Last month, Luzhkov suggested cloud-seeding during the winter for the first time, arguing that it would not only save Moscow money and headaches but help crops in the rural areas around the capital."What if we force this snow to fall beyond Moscow?" he asked, according to The Moscow Times. "The Moscow Region will have more water, bigger harvests, while we will have less snow."
The Moscow Region -- a separate district around the capital -- isn't welcoming the idea, and the local ecology minister said the plan must be studied by ecologists before it goes forward.
"The population of Moscow Region is concerned by this issue. We have received a lot of messages," said Ecology Minister Alla Kachan, according to the RIA news service.
Those messages may be coming from high places. Some of Moscow's powerful officials live outside the city and would have to navigate snowier roads to get to work.
"We'll need additional money for removing the snow. Where will we get it?" Pavel Lykov in the Region's public utilities and transport department told the Izvestia newspaper. "When they prevent clouds in Moscow in the summer, the cucumbers turn yellow. … The question is: is it safe?"

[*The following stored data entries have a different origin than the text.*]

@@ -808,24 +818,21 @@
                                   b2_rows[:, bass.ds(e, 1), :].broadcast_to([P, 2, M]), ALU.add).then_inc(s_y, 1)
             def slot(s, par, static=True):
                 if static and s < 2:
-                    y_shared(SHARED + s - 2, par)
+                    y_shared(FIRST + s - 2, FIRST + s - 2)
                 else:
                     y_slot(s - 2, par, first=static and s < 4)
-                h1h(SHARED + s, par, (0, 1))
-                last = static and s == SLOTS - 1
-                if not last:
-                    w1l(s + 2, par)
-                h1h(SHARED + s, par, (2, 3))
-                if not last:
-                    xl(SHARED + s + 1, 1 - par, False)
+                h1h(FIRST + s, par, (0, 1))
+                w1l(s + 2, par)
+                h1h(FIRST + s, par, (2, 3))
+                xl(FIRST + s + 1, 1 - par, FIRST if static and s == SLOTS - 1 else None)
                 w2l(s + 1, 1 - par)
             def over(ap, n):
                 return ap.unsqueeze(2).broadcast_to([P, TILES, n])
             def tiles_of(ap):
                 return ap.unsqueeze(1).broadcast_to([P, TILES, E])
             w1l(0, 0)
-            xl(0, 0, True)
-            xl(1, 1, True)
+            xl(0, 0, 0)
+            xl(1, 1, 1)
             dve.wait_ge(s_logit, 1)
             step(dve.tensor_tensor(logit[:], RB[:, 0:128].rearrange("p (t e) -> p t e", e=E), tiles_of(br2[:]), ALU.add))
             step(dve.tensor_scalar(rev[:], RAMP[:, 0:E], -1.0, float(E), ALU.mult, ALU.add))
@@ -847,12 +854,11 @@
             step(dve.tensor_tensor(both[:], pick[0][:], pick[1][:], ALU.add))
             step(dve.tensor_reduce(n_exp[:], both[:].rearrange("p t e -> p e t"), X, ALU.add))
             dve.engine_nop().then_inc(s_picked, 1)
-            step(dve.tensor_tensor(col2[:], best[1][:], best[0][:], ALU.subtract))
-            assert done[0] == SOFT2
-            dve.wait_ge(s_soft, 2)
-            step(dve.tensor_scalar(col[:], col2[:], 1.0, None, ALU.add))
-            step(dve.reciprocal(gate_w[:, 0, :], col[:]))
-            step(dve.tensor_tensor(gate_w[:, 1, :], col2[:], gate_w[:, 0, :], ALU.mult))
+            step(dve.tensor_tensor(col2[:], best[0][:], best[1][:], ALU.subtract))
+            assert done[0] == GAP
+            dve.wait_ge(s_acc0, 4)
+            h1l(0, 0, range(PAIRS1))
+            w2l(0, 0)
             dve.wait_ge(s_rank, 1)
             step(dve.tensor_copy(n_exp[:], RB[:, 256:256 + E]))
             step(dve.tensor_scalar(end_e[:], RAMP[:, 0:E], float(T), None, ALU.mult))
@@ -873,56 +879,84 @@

Tampering with Nature Sparks Protest
Luzhkov should think twice about interfering with the climate on this scale says Greenpeace Russia's Alexei Kiselev.
"People are calling us, people are writing us" by the thousands, he told ABC News. "From year to year, [Luzhkov's] ideas get more and more crazy."
Kiselev, who campaigns against toxic environmental issues, points to several ways the plan would affect the environment. First, he said, Moscow needs snow to protect its green spaces. Also, the "outdated" planes to be used and the chemicals sprayed are fundamentally harmful.
The environmental activist said this idea smacks of a ploy to lift Luzhkov's sagging popularity and said he expected the plan to die under review by a governmental body that would strike it down because of its environmental and logistical ramifications.
"Nobody knows what he's thinking. He can't even explain his ideas," said Kiselev. "If he's smart enough, he won't go through with it."